As an initial matter, whether a search is carried out in accordance with or contrary to municipal policy is immaterial to the determination of whether that search was unconstitutional. See, e.g., Virginia v. Moore , 553 U.S. 164, 176, 128 S.Ct. 1598, 170 L.Ed.2d 559 (2008) (refusing to invalidate an arrest that violated Virginia law but was reasonable under the Fourth Amendment because "linking Fourth Amendment protections to state law would cause them to 'vary from place to place and from time to time' ") (citation omitted); United States v. Brown , 871 F.3d 532, 537 (7th Cir. 2017) ("a police officer's compliance with the rules of his department is neither sufficient nor necessary to satisfy the Fourth Amendment's reasonableness requirement"); Benavidez v. City of Albuquerque , 101 F.3d 620, 625 (10th Cir. 1996) (dismissing the argument that the court should overturn an employee's termination because city policy placed a higher standard on searches than the Fourth Amendment). Rather, the court must examine the totality of the circumstances to determine if the search was reasonable. Ohio v. Robinette , 519 U.S. 33, 39, 117 S.Ct. 417, 136 L.Ed.2d 347 (1996) ("the 'touchstone of the Fourth Amendment is reasonableness.' [ ] Reasonableness, in turn, is measured in objective terms by examining the totality of the circumstances.") (citation omitted). Thus, the question is solely whether the City had reasonable suspicion of drug use, or a special need that outweighed Plaintiff's privacy interests, such that it could conduct a warrantless urine test of Plaintiff.

Generally, drug testing must be based upon individualized suspicion or wrongdoing to be considered reasonable. Krieg v. Seybold , 481 F.3d 512, 517 (7th Cir. 2007) (citing Chandler v. Miller , 520 U.S. 305, 313, 117 S.Ct. 1295, 137 L.Ed.2d 513 (1997) ). However, the Supreme Court has noted exceptions to that rule "when 'special needs, beyond the normal need for law enforcement, make the warrant and probable cause requirement impracticable.' " Griffin v. Wisconsin , 483 U.S. 868, 873, 107 S.Ct. 3164, 97 L.Ed.2d 709 (1987) (quoting New Jersey v. T.L.O. , 469 U.S. 325, 351, 105 S.Ct. 733, 83 L.Ed.2d 720 (1985) ). "When faced with such special needs, [the Court] has not hesitated to balance the governmental and privacy interests to assess the practicality of the warrant and probable-cause requirements in the particular context." Skinner , 489 U.S. at 619, 109 S.Ct. 1402.

For example, courts have widely permitted on safety grounds suspicion-less, and even random, drug testing of public employees who work with large, mobile equipment. See, e.g., Skinner , 489 U.S. at 608-10, 632-33, 109 S.Ct. 1402 (upholding regulations requiring any railroad employee *858involved in certain kinds of accidents to submit to a toxicological urine test); Krieg , 481 F.3d at 517-519 (concluding an employee who regularly operated heavy equipment was a in a "safety sensitive" position and could be subjected to random drug testing); Bluestein v. Skinner , 908 F.2d 451, 453-54, 457 (9th Cir. 1990) (holding FAA regulations requiring random drug testing for members of the aviation industry did not fall afoul of the Fourth Amendment). Relatedly, the Supreme Court has approved of suspicion-less drug testing as a condition of placement or employment for certain positions where drug use would be especially concerning. Nat'l Treasury Employees Union v. Von Raab , 489 U.S. 656, 660-61, 666, 109 S.Ct. 1384, 103 L.Ed.2d 685 (1989).

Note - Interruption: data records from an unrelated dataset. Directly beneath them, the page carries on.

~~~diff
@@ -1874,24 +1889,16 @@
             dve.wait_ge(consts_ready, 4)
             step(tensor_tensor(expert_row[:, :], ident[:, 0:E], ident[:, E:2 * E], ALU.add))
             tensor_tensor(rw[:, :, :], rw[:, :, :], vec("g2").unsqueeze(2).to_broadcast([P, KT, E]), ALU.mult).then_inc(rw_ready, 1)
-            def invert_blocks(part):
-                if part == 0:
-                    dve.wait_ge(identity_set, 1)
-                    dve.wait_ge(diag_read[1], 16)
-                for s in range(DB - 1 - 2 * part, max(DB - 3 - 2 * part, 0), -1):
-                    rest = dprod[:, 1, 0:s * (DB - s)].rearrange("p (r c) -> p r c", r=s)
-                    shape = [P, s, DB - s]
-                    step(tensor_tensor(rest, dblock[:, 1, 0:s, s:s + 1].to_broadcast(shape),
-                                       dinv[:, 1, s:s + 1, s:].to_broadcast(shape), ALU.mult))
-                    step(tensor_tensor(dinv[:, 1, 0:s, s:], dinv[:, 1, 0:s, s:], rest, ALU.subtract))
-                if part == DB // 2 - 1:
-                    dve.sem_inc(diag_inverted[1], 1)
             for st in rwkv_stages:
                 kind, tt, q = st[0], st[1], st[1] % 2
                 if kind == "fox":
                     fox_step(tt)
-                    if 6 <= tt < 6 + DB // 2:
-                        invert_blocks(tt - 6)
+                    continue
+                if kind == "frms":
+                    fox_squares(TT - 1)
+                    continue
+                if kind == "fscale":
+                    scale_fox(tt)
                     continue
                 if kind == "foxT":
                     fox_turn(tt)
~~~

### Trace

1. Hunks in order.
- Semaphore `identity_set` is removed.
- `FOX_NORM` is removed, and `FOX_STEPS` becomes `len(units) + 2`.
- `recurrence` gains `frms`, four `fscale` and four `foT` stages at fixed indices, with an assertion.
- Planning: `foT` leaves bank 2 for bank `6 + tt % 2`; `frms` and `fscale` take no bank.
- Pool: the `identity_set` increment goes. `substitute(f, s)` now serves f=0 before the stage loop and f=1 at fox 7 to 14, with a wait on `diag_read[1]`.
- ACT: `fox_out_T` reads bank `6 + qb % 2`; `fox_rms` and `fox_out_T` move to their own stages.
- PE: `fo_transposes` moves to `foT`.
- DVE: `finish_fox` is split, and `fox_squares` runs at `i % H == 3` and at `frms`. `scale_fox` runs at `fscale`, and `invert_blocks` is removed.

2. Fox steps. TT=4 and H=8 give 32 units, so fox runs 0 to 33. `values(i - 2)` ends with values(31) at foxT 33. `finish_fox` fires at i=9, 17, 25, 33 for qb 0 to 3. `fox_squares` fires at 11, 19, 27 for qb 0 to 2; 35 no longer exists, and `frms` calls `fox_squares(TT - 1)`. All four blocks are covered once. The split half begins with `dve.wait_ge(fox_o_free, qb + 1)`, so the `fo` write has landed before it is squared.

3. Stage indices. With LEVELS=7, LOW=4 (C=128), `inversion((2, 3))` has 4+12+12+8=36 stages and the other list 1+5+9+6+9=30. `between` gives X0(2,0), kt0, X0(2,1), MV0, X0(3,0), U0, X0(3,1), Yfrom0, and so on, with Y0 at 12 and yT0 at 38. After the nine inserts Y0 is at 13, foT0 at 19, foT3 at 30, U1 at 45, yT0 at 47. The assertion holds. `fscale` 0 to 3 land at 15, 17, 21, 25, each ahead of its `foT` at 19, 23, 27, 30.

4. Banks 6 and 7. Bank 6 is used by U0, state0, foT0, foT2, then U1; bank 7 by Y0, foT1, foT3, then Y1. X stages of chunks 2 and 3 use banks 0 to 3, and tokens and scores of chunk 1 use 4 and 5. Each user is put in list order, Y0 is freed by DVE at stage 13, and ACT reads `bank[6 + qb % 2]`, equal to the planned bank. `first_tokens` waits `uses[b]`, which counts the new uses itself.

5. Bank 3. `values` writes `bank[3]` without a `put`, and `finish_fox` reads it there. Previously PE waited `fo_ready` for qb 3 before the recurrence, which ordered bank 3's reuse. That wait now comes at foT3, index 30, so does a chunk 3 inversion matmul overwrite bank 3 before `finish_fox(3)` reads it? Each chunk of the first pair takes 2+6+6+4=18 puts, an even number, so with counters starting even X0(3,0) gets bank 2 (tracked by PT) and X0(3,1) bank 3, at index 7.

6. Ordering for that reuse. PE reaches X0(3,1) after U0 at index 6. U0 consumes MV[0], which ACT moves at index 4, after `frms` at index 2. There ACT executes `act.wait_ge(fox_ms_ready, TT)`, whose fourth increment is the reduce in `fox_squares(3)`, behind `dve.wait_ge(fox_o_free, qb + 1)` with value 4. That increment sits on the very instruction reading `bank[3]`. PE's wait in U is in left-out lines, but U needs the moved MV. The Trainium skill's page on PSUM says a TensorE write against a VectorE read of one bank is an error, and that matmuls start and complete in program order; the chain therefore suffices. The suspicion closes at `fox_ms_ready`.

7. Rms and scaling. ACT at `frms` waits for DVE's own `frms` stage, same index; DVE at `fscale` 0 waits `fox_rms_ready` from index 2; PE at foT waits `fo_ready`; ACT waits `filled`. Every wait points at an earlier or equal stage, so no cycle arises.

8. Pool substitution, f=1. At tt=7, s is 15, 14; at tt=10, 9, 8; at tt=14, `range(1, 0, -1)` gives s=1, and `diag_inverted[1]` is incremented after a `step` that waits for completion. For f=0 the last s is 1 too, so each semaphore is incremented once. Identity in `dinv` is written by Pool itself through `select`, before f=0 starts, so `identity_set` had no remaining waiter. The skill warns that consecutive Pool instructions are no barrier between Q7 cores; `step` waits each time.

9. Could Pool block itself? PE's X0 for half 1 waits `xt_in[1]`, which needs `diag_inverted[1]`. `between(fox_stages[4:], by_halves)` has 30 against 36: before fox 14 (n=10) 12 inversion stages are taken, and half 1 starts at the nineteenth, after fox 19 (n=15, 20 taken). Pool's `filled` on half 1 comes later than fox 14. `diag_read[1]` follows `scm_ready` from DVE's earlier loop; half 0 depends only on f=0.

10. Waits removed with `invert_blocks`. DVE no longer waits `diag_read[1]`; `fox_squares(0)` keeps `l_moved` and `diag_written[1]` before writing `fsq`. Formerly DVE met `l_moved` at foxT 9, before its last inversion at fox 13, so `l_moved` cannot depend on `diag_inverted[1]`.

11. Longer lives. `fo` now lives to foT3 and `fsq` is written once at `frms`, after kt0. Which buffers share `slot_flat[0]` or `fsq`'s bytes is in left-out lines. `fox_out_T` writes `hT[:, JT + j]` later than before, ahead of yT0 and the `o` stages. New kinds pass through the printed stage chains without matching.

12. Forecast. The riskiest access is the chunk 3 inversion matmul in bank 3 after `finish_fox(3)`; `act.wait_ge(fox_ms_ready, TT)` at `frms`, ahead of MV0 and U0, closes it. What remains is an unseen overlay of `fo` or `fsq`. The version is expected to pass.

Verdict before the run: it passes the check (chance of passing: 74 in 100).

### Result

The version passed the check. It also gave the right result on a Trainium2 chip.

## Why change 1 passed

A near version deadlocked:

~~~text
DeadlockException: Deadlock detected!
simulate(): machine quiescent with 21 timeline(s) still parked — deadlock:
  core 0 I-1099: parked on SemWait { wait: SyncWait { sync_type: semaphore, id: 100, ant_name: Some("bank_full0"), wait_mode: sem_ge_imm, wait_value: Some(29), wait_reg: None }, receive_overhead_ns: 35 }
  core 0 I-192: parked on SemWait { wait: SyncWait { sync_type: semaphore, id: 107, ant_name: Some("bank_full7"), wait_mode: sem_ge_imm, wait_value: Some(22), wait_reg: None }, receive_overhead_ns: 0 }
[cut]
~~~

Although the parties' briefs principally examine this "special need" exception to the Fourth Amendment's warrant and reasonable suspicion requirements and whether the City's Policy and Plaintiff's testing pursuant to it is constitutional, those arguments are beside the point if, as Defendants assert, the City had reasonable suspicion to require Plaintiff to submit to urinalysis. Multiple courts of appeals have upheld warrantless drug testing when a government employer has "reasonable, articulable grounds to suspect an employee of illegal drug involvement."7 Ford v. Dowd , 931 F.2d 1286, 1289 (8th Cir. 1991) ; see also Benavidez v. City of Albuquerque , 101 F.3d 620, 624 (10th Cir. 1996) ("[D]rug testing of a government employee does not require a warrant, but must be based on individualized suspicion, i.e. , a reasonable suspicion that the employee was engaging in unlawful activity involving controlled substances."); Roberts v. City of Newport News , 36 F.3d 1093 (4th Cir. 1994) (same); Drake v. Delta Air Lines, Inc. , 147 F.3d 169, 172 (2d Cir. 1998) (same). The Seventh Circuit has similarly recognized that a special needs analysis is not appropriate where an individual is tested based on a supervisor's particularized suspicion of an employee's drug use. Taylor v. O'Grady , 888 F.2d 1189, 1198 n.9 (7th Cir. 1989). Thus, before considering whether the City had a "special need" to conduct the drug test, the Court turns to whether the City had individualized, reasonable suspicion of Plaintiff's drug use.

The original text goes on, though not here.